(June 28, 2016)
This is the story of a failed economic development project. The names and locations have been changed to protect the guilty. It is a lesson for economic developers and community leaders seeking to recruit large projects to their areas.
A large retailer operating in a dozen states in the southeastern part of the United States was seeking to expand. Headquartered in a major metropolitan area, its sales were increasing and its market area was growing. Its analysts recommended opening a new distribution center to improved logistics and increase sales even more. They hired a site selector who recommended two sites in a certain area.
The company was family-owned, having been founded 30 years ago by a man and wife who began their business with a dress shop managed by her and a men’s clothing store managed by him. Their joint business expanded to household items and more. Their sons took over day-to-day management of the business with the goal of doubling in size in 10 years.

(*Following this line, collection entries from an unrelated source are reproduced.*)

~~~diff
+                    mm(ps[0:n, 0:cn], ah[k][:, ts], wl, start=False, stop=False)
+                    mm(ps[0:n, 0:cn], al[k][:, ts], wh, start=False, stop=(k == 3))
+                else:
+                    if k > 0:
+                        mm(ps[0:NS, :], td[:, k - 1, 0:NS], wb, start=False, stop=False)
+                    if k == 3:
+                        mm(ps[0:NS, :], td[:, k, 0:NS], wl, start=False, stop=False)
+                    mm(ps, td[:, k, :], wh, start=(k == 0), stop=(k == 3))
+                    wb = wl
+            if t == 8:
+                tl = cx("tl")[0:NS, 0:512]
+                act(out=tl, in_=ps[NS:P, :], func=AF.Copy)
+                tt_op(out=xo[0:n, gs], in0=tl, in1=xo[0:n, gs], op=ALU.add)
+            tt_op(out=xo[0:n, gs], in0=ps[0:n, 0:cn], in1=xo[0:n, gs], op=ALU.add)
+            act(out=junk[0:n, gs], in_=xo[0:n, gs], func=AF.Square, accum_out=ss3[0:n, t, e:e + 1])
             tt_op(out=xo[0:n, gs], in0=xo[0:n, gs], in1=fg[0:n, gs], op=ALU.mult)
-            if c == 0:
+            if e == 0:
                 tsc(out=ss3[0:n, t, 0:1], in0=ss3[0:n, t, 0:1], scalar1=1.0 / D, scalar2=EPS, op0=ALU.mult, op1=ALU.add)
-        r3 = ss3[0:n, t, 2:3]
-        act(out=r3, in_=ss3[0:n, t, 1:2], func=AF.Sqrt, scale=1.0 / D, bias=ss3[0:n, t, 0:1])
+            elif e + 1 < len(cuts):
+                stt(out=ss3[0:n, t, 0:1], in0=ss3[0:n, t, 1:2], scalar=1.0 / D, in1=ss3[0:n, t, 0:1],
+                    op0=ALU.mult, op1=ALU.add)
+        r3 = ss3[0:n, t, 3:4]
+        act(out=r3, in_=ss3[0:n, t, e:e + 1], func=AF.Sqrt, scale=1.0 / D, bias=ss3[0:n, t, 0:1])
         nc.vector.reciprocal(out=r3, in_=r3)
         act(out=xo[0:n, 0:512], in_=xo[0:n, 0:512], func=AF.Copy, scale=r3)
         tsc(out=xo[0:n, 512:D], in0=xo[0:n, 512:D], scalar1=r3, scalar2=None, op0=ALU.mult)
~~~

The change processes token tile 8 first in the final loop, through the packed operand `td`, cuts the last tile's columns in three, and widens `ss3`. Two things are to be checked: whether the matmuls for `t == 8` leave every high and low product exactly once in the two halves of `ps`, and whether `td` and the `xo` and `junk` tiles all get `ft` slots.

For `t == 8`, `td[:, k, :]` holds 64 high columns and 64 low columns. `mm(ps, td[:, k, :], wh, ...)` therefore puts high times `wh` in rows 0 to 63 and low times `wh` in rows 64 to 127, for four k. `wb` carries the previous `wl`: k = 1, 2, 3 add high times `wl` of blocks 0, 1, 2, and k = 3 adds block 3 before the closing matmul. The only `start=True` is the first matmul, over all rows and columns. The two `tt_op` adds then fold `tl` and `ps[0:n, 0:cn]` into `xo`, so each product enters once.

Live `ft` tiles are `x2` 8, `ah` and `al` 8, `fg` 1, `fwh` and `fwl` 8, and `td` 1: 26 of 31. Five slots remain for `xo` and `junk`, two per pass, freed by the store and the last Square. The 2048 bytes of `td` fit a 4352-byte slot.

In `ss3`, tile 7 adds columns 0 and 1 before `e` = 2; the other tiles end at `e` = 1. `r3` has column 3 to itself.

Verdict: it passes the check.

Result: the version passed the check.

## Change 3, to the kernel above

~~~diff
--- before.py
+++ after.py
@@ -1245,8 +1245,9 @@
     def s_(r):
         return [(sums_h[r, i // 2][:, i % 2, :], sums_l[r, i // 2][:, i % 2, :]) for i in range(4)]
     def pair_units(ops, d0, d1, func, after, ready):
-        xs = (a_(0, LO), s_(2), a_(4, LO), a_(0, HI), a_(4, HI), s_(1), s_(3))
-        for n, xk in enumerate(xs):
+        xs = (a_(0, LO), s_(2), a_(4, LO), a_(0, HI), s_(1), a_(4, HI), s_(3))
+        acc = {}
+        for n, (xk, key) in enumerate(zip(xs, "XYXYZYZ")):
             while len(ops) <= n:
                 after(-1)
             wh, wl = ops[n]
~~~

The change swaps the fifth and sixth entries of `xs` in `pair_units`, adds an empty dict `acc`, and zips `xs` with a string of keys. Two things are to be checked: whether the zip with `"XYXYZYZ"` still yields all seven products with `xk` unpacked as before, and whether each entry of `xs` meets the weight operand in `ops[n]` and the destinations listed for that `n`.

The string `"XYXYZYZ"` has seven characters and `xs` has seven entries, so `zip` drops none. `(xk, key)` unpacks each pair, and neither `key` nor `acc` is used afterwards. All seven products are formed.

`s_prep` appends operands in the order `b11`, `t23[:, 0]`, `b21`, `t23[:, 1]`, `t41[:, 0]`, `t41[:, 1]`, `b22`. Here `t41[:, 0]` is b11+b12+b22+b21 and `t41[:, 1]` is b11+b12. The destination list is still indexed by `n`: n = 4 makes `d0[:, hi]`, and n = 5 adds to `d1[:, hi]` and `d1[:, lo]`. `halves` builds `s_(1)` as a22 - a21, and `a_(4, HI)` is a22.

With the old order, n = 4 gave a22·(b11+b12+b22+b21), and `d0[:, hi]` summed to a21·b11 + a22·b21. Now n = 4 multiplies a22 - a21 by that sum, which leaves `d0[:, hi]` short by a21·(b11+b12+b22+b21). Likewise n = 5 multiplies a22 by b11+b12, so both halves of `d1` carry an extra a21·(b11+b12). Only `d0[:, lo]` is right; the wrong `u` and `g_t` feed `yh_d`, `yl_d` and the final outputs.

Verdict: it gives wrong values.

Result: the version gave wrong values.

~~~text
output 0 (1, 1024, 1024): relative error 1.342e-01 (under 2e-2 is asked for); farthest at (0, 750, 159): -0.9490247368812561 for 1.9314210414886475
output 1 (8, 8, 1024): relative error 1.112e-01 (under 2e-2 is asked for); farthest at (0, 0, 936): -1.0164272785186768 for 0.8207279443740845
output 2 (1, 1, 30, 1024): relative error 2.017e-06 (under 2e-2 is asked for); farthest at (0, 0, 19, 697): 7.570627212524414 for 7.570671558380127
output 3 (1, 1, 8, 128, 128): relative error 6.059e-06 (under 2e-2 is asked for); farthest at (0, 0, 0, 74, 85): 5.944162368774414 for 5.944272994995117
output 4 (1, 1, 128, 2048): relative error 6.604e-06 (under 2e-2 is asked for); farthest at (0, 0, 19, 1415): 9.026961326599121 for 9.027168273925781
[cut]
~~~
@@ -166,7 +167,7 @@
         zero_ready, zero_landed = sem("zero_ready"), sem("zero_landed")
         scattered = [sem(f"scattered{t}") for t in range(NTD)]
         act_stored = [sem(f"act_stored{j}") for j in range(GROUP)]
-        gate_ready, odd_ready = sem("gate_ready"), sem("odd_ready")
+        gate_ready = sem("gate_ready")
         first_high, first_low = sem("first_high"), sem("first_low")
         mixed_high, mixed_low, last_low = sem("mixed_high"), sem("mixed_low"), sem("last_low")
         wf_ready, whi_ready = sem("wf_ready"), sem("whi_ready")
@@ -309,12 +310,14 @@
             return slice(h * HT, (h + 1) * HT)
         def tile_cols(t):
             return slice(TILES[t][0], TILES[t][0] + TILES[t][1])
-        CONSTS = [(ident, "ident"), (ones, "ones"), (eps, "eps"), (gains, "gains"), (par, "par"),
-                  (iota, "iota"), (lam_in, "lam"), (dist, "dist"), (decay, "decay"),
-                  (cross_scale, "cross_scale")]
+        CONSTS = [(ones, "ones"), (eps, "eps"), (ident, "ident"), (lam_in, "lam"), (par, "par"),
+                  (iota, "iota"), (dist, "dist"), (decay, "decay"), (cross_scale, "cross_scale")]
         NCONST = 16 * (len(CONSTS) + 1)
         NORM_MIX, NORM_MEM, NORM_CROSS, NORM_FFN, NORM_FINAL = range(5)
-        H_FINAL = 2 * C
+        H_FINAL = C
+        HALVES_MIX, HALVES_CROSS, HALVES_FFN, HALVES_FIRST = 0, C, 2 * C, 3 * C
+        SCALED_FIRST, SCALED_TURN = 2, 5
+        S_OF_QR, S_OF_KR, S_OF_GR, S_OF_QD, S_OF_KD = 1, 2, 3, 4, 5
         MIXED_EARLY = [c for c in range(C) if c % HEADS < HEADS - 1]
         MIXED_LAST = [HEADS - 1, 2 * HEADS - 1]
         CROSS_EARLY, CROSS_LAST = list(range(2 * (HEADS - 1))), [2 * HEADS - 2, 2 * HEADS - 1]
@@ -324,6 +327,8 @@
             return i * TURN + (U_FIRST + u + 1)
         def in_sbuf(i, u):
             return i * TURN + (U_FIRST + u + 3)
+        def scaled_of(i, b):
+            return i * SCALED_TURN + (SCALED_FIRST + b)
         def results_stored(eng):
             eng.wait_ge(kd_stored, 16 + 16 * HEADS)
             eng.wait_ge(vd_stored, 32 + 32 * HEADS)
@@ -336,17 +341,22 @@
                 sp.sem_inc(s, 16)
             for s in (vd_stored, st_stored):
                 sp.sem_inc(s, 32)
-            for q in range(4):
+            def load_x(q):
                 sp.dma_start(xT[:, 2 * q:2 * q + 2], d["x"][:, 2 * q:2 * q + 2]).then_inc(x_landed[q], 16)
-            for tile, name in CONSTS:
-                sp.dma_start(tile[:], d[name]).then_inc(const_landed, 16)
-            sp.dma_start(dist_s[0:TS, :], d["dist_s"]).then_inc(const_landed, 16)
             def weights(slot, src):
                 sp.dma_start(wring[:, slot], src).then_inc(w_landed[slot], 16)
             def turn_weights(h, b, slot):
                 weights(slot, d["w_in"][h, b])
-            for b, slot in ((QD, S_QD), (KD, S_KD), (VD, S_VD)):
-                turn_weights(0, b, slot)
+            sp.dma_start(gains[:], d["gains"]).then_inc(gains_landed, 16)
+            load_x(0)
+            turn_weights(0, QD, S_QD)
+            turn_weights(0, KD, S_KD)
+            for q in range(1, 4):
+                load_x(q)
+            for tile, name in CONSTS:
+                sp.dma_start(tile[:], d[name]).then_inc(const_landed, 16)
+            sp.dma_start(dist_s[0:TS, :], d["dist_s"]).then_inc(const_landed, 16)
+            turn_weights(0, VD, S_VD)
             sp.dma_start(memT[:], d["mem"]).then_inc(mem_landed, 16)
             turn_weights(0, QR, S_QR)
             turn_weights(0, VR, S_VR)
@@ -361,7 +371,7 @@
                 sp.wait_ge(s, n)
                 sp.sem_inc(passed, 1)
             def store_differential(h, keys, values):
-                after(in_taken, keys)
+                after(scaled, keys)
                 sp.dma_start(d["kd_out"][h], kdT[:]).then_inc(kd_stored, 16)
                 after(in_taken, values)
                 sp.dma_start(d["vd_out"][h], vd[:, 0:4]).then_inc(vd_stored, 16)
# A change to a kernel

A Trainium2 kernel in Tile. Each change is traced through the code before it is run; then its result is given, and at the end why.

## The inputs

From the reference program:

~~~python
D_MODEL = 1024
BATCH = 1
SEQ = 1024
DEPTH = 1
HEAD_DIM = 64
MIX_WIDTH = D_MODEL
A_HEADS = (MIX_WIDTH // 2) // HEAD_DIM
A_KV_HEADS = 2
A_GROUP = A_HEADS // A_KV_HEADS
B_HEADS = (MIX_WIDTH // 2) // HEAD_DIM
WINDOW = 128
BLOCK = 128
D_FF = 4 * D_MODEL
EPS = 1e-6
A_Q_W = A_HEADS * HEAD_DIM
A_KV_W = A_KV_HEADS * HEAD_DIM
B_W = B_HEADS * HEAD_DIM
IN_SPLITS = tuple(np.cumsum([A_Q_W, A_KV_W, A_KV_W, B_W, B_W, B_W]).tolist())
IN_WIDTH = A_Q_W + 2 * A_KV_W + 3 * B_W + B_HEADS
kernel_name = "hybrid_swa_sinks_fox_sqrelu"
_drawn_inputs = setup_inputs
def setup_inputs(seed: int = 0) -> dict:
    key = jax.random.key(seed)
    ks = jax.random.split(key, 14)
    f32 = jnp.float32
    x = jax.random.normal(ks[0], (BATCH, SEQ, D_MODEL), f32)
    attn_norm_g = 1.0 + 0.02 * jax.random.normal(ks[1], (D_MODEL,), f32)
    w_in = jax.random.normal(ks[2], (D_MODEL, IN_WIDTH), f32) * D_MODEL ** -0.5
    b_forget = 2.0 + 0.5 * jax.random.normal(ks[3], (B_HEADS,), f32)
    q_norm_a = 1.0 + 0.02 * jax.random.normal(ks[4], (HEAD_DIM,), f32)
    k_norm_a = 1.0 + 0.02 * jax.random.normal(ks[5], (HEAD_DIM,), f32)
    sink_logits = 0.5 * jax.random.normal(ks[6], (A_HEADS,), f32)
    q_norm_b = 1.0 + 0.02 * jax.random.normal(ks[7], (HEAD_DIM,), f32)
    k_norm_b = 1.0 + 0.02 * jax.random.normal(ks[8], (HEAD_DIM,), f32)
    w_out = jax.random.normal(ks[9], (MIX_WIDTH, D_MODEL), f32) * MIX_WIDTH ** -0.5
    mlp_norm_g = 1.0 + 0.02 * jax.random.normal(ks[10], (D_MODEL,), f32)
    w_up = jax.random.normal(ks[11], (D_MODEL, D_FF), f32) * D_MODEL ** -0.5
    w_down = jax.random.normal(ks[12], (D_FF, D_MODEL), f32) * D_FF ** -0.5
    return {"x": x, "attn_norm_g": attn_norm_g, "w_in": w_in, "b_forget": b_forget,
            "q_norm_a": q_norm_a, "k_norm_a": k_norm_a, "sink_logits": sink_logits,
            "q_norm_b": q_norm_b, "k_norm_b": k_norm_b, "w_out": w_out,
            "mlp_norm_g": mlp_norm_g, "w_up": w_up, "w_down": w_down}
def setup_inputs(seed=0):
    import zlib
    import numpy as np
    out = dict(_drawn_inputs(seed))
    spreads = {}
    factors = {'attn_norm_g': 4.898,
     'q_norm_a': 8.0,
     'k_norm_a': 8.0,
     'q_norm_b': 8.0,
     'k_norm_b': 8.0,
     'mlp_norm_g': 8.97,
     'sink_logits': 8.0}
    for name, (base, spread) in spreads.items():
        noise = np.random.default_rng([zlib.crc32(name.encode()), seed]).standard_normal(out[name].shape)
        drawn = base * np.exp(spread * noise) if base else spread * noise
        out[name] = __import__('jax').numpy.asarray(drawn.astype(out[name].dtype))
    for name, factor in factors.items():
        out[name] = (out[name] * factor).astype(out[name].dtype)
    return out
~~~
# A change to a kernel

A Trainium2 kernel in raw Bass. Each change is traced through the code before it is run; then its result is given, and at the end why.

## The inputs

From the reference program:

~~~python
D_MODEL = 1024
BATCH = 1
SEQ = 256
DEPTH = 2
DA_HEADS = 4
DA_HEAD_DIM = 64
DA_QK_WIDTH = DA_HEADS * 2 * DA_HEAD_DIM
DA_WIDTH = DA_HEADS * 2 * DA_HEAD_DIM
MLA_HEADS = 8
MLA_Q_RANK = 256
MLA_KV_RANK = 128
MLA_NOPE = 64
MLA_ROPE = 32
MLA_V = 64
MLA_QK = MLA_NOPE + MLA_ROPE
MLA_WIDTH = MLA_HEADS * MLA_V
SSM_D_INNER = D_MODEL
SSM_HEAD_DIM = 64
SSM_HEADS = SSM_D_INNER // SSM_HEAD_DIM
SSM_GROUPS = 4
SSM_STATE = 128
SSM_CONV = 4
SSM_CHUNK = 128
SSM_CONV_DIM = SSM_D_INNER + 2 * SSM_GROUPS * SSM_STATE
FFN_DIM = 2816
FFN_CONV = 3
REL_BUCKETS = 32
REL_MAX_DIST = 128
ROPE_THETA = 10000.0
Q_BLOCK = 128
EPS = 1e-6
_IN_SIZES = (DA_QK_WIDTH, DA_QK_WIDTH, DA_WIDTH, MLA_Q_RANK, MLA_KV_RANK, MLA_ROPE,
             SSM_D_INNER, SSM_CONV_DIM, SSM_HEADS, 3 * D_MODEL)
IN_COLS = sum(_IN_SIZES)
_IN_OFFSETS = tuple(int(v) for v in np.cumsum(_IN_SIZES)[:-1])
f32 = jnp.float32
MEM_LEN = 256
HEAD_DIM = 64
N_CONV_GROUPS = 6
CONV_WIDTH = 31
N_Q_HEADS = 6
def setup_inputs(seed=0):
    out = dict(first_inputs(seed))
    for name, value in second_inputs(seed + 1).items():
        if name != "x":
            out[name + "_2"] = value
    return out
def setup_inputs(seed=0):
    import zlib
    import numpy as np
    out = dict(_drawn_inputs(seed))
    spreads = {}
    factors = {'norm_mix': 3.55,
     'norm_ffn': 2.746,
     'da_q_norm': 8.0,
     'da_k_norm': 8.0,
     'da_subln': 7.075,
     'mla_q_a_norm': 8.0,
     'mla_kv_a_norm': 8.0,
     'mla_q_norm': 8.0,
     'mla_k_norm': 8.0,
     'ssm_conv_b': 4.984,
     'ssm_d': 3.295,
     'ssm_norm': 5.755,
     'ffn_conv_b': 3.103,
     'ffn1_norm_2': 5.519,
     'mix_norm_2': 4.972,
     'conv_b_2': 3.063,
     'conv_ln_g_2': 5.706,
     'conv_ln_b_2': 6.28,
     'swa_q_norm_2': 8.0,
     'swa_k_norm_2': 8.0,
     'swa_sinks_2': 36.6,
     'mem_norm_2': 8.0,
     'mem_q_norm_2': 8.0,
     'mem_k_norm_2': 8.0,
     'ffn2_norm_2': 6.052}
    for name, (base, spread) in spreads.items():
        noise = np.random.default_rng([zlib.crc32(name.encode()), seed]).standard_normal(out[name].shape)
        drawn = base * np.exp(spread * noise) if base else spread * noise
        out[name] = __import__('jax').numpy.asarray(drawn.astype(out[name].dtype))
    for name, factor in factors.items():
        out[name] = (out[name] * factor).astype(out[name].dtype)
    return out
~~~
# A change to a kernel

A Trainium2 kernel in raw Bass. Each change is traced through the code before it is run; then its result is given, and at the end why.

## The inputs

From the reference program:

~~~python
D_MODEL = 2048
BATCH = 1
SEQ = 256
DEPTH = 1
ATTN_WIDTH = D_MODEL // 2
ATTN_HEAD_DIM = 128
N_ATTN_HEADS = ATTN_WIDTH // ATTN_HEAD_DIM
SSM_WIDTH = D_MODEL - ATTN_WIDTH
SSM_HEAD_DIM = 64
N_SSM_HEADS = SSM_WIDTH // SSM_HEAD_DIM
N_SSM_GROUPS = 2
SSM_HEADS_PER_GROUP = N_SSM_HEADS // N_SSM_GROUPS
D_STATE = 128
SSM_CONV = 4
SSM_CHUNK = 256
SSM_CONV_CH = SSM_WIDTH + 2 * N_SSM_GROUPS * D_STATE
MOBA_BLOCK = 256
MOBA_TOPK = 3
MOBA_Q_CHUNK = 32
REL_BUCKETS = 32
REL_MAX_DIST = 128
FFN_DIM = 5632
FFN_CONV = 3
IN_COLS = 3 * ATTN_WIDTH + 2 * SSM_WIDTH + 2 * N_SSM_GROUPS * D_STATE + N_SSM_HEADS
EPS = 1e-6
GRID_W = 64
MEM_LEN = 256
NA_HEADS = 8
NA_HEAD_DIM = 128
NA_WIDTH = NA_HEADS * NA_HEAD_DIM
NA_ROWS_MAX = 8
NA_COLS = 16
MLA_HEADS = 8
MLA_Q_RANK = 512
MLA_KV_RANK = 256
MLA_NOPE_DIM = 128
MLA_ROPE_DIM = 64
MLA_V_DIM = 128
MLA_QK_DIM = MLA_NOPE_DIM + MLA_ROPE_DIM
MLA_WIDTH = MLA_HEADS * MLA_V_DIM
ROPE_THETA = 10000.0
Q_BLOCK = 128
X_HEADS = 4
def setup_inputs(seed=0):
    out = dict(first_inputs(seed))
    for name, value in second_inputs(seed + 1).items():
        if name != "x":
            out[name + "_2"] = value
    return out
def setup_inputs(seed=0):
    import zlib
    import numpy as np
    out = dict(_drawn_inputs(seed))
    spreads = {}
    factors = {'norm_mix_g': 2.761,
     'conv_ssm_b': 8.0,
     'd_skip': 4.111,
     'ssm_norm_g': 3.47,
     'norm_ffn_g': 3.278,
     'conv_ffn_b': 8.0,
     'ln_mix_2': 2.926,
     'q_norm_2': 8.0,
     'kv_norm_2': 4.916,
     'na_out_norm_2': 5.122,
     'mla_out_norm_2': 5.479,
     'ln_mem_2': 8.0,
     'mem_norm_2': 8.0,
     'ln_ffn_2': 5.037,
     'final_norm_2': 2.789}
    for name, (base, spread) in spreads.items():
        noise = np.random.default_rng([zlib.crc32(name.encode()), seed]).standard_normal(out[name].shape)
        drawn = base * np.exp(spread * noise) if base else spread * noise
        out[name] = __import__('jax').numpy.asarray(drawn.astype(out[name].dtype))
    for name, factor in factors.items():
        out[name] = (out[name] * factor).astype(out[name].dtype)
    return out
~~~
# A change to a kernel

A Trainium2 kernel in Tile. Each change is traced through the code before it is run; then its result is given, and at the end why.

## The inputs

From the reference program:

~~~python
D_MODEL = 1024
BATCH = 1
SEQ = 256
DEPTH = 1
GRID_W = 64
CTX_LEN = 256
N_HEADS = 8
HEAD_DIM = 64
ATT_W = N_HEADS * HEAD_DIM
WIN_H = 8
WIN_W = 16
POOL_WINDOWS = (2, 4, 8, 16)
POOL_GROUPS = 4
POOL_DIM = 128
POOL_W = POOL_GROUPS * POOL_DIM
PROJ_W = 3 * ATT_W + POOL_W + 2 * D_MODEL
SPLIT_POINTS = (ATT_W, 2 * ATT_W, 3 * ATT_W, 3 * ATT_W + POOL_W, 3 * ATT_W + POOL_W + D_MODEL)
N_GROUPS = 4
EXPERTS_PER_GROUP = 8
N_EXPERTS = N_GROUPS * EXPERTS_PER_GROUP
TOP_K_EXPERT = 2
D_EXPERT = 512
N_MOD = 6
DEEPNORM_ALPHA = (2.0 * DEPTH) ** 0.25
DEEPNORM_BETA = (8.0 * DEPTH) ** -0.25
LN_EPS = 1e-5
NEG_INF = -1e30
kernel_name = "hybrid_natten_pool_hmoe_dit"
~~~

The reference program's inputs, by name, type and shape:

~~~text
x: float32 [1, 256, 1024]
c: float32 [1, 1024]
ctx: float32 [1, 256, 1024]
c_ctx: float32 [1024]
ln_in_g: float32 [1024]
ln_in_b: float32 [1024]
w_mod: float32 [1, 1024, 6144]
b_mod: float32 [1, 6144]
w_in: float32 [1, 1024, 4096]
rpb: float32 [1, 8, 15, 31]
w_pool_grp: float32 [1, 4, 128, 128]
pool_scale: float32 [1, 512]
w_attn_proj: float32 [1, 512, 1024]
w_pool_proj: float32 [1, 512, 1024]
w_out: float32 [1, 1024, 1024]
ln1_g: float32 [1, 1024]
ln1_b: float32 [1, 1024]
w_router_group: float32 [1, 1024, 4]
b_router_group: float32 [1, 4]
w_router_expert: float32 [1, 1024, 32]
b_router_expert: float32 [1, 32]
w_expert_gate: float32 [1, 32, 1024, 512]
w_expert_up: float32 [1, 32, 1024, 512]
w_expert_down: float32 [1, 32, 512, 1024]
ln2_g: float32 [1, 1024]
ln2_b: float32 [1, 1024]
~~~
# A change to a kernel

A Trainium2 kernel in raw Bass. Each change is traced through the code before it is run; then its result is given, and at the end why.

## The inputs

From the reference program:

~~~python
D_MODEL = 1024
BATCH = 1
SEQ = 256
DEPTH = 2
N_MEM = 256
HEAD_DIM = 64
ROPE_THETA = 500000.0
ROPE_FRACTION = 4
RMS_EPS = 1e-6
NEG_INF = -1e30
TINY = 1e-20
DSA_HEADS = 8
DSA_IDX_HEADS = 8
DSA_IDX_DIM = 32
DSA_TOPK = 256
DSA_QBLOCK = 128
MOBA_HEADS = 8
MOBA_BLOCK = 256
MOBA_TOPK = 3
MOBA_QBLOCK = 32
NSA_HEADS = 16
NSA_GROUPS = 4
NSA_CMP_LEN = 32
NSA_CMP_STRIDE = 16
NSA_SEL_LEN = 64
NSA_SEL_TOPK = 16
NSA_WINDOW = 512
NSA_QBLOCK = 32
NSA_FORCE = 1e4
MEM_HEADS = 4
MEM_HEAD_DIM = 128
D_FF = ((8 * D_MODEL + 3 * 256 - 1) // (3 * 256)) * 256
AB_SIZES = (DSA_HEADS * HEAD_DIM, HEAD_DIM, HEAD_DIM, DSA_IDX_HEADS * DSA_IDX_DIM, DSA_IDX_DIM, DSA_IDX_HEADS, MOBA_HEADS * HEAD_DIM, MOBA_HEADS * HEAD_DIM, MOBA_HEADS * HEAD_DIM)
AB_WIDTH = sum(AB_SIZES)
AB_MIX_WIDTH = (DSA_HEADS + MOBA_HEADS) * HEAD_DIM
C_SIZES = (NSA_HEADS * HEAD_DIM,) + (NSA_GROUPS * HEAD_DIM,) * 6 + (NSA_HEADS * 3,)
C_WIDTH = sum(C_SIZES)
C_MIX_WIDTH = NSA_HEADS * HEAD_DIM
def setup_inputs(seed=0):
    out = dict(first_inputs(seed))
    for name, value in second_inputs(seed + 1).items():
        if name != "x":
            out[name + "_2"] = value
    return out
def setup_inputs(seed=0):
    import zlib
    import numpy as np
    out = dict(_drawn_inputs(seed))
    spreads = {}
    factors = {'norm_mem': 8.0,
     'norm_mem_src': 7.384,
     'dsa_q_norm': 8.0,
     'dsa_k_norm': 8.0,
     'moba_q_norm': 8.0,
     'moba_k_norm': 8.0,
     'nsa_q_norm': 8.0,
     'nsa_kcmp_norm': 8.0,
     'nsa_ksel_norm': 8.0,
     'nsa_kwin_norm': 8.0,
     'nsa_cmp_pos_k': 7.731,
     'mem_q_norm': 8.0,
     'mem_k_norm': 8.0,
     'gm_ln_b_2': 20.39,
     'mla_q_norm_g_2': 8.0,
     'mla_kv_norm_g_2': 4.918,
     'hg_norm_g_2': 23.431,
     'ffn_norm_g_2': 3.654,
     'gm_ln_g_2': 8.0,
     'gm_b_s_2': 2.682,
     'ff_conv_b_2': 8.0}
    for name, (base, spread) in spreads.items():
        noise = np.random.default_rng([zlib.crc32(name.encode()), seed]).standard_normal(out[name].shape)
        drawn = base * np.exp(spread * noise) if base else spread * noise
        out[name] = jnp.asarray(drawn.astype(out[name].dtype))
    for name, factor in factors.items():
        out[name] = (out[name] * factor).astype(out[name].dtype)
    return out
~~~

The area under consideration was located at the intersection of two large U.S. highways. It had a steady increase in population, and was projected to grow at even faster rate in the coming decade. Growth was occurring at a faster rate in the suburban area, which is located outside the city limits of the central city. Average income was higher than the state average and the unemployment rate was lower than the national average.
The central city had a well-established industrial park. There was only one vacant building, which was formerly used by a trucking company that went out of business. It met the needs of the company, with only slight modifications and could be ready in less than 90 days. A second option for the expanding company was to construct a new facility in the county. Although it would be slightly more efficient it would mean a construction period of at least nine months. The company decided that both options were equal. It sent its in-house real estate vice president to meet with local officials in the city and the county.
Recently, there had been increasing animosity between the chambers of commerce in the suburban areas and the one in the central city. A year ago, county leaders formed an economic development organization and hired its first economic developer, a 31-year-old male with previous experience as the assistant economic developer in a suburban county in the Atlanta area. His hiring was somewhat contentious from the beginning. A search committee put forth two candidates, one from the local area who was well-known and respected and one from outside the area. One faction of county leaders felt that a certain local candidate would be the best choice because the position required someone who knew the local “lay of the land.” Another group felt that the best choice would be someone from a growing suburban county from another state. Eventually, the board chose the economic developer from the other state.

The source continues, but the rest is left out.